-------- Data to process

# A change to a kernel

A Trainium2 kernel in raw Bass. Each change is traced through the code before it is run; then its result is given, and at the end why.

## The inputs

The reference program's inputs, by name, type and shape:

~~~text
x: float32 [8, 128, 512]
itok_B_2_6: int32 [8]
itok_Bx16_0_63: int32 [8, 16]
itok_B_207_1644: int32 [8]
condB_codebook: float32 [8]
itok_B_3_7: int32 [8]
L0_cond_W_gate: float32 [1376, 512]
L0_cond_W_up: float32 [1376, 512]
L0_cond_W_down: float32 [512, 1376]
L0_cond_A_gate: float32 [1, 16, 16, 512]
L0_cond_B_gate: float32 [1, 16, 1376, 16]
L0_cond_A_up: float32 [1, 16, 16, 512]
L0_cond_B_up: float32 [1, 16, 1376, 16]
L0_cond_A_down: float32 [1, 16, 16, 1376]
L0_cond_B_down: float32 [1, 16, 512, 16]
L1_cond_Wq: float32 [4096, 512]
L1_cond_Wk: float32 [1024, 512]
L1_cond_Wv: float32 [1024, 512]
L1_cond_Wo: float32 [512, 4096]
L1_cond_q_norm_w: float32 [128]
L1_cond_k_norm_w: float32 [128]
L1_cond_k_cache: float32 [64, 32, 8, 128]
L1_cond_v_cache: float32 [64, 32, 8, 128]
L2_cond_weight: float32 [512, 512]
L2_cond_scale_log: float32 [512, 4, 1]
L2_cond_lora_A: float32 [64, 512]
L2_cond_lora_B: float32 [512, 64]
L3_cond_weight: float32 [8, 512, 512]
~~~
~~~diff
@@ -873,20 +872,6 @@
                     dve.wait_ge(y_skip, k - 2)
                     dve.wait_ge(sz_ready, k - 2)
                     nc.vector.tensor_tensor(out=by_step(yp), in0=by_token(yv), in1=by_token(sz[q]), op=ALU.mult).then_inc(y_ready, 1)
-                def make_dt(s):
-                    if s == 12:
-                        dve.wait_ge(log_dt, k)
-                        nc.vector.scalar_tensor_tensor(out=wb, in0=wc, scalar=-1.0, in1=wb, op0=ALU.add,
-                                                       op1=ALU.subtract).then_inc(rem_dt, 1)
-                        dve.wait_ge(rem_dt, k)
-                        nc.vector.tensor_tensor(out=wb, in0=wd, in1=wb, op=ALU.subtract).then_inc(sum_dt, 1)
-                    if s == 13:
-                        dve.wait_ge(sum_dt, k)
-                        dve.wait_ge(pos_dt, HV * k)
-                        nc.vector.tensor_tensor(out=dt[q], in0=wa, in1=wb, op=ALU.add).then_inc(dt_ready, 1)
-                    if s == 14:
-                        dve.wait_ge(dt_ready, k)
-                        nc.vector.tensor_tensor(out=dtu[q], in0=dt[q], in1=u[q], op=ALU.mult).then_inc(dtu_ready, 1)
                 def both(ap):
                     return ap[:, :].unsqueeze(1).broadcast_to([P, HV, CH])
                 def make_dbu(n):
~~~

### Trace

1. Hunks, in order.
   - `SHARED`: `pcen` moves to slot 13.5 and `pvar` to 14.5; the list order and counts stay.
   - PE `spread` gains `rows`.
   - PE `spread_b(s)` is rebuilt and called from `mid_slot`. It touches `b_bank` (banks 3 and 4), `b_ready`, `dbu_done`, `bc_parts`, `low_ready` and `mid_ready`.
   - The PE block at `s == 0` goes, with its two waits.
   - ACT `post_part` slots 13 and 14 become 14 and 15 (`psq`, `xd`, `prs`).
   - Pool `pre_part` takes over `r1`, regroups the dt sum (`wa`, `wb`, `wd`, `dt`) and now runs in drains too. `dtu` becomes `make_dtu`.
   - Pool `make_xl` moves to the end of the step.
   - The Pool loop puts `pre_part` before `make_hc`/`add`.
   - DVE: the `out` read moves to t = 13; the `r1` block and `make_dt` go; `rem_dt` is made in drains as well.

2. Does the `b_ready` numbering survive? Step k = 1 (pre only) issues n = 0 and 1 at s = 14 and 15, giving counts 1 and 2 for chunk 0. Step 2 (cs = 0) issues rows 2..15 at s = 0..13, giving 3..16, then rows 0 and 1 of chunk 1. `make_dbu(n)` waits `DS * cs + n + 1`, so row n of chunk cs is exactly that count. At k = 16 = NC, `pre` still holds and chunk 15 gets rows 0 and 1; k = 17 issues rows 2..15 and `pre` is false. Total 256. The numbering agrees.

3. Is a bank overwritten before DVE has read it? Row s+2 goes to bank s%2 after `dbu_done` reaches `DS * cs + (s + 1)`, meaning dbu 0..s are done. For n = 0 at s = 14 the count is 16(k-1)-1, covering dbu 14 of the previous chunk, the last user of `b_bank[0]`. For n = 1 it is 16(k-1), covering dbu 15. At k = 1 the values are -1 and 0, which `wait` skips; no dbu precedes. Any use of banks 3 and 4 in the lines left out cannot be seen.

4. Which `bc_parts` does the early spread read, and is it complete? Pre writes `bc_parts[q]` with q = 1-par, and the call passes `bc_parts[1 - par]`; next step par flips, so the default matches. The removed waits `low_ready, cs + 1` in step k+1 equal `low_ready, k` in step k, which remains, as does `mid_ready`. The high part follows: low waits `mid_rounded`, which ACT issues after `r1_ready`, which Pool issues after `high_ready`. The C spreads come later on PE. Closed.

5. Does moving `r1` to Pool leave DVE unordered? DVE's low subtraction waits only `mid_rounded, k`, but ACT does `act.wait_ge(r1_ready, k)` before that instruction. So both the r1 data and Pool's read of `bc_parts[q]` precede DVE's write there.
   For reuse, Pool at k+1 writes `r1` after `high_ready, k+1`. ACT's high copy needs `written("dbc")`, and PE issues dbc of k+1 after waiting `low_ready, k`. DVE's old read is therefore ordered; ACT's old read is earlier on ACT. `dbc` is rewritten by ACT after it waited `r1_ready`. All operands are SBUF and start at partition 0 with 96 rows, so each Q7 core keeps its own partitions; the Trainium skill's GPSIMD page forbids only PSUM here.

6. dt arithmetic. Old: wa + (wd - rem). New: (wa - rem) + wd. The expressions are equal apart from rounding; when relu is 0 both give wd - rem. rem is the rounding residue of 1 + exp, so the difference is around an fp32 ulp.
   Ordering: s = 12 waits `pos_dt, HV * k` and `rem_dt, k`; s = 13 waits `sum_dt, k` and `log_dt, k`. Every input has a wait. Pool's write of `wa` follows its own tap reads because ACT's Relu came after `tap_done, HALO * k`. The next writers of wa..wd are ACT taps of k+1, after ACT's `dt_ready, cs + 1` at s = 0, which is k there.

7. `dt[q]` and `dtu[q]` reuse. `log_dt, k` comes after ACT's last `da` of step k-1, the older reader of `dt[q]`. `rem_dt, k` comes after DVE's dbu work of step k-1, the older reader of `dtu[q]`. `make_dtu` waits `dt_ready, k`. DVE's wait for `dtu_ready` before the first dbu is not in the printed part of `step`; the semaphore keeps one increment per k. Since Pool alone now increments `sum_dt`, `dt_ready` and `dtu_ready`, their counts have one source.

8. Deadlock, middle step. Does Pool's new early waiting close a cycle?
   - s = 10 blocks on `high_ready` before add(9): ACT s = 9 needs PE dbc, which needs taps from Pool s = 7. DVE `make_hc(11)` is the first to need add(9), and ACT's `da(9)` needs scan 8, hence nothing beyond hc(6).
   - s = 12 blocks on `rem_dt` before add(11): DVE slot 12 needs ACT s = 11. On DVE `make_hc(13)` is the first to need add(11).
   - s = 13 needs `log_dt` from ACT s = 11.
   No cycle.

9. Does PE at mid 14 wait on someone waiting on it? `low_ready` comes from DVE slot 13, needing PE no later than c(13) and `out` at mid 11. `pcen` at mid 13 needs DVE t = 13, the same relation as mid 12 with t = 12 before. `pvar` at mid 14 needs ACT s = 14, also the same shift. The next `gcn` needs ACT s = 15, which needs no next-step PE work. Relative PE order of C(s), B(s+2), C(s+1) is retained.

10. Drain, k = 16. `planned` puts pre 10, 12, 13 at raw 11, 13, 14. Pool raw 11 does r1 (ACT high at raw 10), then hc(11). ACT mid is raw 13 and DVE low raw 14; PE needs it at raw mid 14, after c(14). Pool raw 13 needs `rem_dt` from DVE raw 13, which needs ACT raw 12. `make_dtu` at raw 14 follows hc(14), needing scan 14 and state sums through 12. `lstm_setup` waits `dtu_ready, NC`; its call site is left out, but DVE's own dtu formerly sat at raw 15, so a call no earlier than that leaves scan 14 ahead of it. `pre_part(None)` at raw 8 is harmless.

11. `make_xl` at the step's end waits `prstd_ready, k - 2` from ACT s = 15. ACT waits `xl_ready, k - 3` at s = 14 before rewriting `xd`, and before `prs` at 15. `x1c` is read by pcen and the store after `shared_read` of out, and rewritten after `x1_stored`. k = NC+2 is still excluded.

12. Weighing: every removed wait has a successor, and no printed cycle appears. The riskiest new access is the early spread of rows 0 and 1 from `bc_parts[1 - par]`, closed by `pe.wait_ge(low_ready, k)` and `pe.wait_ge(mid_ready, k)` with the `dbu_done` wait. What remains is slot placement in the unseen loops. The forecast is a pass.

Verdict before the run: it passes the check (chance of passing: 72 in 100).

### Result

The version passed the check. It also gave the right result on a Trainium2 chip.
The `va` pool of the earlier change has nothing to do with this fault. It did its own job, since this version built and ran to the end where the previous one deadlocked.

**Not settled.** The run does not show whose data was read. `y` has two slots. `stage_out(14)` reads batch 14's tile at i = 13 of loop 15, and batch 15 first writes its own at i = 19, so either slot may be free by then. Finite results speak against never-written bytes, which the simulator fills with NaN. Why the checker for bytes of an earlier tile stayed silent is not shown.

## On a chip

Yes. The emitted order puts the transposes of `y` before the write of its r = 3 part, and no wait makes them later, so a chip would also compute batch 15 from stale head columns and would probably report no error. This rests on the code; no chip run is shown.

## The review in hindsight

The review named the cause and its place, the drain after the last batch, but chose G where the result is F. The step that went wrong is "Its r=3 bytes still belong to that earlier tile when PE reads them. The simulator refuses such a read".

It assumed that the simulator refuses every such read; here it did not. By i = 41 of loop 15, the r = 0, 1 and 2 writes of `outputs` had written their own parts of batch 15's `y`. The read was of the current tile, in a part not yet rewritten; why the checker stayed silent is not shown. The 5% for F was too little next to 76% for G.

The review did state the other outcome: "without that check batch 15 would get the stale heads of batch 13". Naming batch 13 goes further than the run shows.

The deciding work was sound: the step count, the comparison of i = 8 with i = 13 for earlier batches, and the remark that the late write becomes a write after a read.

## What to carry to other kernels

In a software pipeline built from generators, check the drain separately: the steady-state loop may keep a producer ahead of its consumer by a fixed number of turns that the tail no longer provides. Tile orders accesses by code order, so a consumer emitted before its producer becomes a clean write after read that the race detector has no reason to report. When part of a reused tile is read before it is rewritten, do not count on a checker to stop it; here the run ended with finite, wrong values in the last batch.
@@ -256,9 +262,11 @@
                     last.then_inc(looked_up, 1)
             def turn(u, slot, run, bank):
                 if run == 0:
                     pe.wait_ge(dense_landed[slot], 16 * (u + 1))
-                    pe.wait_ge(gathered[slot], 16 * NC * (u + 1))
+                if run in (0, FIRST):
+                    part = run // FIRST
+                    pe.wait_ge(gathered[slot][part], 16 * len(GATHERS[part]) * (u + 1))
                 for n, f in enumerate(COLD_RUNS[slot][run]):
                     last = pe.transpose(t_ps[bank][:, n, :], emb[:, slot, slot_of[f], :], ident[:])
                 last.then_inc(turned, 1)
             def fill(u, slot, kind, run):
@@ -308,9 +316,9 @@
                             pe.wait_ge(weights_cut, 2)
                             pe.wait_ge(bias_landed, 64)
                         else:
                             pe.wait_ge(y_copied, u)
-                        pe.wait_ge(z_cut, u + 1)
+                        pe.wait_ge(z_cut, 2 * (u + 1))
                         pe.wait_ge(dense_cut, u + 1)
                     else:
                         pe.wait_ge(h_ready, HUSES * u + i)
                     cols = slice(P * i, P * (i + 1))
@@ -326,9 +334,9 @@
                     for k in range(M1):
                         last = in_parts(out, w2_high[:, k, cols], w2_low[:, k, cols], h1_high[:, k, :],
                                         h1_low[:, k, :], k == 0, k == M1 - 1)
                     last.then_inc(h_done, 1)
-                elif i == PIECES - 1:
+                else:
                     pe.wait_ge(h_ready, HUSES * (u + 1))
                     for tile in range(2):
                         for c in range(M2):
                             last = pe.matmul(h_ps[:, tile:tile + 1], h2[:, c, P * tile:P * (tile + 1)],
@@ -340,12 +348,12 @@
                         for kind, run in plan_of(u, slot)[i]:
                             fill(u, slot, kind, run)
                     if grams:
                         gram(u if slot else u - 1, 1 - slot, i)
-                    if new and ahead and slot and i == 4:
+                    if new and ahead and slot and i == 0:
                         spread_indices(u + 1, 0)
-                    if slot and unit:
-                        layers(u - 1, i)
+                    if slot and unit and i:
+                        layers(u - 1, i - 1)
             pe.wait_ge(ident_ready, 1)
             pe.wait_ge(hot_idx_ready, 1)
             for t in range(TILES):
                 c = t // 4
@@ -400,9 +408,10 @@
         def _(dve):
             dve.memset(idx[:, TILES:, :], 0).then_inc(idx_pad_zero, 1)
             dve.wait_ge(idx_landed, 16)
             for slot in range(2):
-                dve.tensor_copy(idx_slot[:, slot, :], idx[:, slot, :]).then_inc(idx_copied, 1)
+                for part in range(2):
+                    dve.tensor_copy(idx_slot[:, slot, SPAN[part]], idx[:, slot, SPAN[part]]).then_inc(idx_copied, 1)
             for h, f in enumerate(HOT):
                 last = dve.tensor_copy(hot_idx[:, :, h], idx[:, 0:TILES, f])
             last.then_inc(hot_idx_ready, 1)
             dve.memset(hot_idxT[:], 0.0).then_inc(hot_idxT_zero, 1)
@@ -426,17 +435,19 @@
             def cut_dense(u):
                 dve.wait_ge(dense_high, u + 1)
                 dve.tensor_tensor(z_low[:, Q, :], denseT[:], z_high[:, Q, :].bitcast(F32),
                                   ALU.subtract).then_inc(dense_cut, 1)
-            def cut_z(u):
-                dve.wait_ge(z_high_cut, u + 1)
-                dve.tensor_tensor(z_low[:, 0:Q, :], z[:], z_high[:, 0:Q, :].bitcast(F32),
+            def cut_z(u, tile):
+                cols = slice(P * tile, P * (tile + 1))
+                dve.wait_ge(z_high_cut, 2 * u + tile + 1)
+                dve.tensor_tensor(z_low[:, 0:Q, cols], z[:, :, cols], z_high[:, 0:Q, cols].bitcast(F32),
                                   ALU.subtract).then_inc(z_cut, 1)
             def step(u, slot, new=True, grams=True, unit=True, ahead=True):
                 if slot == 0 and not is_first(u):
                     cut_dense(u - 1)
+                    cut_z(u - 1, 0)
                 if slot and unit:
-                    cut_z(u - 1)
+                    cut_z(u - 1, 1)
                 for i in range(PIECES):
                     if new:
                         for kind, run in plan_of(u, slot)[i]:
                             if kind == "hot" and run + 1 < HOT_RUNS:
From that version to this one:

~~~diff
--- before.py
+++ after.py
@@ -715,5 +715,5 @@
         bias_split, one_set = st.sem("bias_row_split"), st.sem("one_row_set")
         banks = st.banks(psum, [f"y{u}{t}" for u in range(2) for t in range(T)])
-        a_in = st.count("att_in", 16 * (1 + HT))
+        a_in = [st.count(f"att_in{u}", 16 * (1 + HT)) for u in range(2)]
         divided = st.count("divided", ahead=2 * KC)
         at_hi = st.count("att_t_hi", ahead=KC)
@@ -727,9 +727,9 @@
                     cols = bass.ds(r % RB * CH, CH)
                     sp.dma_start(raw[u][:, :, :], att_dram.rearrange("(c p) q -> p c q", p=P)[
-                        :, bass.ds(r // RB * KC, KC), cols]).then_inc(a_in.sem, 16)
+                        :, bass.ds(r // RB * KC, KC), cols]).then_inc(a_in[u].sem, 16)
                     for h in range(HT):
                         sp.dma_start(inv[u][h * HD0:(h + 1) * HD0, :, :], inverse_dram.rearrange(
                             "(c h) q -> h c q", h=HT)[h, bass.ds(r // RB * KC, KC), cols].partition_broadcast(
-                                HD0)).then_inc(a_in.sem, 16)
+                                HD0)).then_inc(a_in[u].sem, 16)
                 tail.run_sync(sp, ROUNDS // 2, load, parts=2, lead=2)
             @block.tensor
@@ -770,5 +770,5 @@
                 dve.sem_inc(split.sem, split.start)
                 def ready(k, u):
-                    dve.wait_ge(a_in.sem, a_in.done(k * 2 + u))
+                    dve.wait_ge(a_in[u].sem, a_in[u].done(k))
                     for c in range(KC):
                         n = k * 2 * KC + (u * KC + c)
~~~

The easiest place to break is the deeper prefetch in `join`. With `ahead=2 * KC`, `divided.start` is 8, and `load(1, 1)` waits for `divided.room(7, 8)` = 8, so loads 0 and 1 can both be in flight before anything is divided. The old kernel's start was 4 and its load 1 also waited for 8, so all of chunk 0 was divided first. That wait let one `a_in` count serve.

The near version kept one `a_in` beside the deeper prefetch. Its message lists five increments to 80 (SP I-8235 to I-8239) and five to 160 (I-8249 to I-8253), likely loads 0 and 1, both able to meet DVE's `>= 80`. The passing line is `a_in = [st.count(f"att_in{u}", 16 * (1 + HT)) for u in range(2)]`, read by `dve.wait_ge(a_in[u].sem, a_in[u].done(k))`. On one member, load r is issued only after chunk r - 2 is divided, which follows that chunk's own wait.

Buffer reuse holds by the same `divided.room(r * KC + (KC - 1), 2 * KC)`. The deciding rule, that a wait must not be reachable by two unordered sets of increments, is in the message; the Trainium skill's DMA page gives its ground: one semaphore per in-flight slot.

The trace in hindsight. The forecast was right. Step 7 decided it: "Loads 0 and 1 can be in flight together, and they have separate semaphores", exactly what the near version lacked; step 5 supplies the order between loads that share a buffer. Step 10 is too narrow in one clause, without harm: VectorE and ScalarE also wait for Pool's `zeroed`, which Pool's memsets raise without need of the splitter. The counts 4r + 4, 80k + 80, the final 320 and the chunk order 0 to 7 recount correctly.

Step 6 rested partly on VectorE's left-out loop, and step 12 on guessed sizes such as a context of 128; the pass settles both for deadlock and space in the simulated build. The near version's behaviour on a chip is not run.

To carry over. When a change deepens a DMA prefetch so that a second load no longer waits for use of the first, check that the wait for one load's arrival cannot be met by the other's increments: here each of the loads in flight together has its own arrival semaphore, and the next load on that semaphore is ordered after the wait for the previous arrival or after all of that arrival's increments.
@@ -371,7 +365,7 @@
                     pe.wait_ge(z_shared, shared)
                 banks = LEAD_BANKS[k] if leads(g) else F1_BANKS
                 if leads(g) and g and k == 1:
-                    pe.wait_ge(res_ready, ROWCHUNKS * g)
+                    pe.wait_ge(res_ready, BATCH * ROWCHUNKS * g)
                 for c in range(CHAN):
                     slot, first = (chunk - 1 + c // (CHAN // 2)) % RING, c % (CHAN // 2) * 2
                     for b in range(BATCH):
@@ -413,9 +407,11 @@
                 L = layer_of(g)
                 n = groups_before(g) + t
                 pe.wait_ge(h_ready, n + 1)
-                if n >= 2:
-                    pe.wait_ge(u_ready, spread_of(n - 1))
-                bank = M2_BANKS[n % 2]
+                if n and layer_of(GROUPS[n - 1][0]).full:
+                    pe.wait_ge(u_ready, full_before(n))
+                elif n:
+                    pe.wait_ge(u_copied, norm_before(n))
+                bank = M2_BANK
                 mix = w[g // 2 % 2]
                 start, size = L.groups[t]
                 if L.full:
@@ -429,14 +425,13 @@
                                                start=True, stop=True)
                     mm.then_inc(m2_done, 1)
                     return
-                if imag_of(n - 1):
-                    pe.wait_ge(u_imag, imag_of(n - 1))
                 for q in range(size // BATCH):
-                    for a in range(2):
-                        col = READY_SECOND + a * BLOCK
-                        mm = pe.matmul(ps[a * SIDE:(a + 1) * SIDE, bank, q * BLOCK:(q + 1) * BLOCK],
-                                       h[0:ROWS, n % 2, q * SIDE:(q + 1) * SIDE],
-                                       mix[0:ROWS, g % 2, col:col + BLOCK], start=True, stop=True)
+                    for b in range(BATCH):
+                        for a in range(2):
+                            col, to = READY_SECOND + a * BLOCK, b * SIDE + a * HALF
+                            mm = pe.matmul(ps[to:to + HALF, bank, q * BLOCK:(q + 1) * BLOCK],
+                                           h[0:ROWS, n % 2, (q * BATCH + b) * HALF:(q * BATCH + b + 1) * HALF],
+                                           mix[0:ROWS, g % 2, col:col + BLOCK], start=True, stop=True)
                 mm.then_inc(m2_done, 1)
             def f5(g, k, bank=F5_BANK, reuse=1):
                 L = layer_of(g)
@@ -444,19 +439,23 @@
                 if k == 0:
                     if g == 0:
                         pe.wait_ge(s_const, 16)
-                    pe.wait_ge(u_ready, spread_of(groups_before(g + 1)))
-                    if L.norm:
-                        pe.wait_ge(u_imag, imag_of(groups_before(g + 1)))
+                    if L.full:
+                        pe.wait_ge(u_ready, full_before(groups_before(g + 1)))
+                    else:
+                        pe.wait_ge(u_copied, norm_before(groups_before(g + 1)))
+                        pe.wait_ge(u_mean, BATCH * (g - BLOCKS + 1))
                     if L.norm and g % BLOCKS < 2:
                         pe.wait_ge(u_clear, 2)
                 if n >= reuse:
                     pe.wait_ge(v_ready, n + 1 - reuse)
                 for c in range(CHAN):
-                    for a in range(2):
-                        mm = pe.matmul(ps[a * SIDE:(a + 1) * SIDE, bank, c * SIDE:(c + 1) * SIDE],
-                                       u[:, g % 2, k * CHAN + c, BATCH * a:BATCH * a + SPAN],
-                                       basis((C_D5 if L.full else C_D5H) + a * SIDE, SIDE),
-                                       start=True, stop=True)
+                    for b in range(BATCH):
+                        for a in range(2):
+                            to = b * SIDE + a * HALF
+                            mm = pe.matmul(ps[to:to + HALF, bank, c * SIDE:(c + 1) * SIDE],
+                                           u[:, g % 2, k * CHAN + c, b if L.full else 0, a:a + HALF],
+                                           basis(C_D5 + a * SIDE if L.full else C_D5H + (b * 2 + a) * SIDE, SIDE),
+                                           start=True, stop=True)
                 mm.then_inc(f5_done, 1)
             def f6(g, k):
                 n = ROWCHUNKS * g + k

----------------

A verbatim transcription is needed of the lines above, starting at the line with "8. Deadlock, middle" and ending at the line with "9. Does PE at", both included, and of nothing else.

8. Deadlock, middle step. Does Pool's new early waiting close a cycle?
   - s = 10 blocks on `high_ready` before add(9): ACT s = 9 needs PE dbc, which needs taps from Pool s = 7. DVE `make_hc(11)` is the first to need add(9), and ACT's `da(9)` needs scan 8, hence nothing beyond hc(6).
   - s = 12 blocks on `rem_dt` before add(11): DVE slot 12 needs ACT s = 11. On DVE `make_hc(13)` is the first to need add(11).
   - s = 13 needs `log_dt` from ACT s = 11.
   No cycle.

9. Does PE at mid 14 wait on someone waiting on it? `low_ready` comes from DVE slot 13, needing PE no later than c(13) and `out` at mid 11. `pcen` at mid 13 needs DVE t = 13, the same relation as mid 12 with t = 12 before. `pvar` at mid 14 needs ACT s = 14, also the same shift. The next `gcn` needs ACT s = 15, which needs no next-step PE work. Relative PE order of C(s), B(s+2), C(s+1) is retained.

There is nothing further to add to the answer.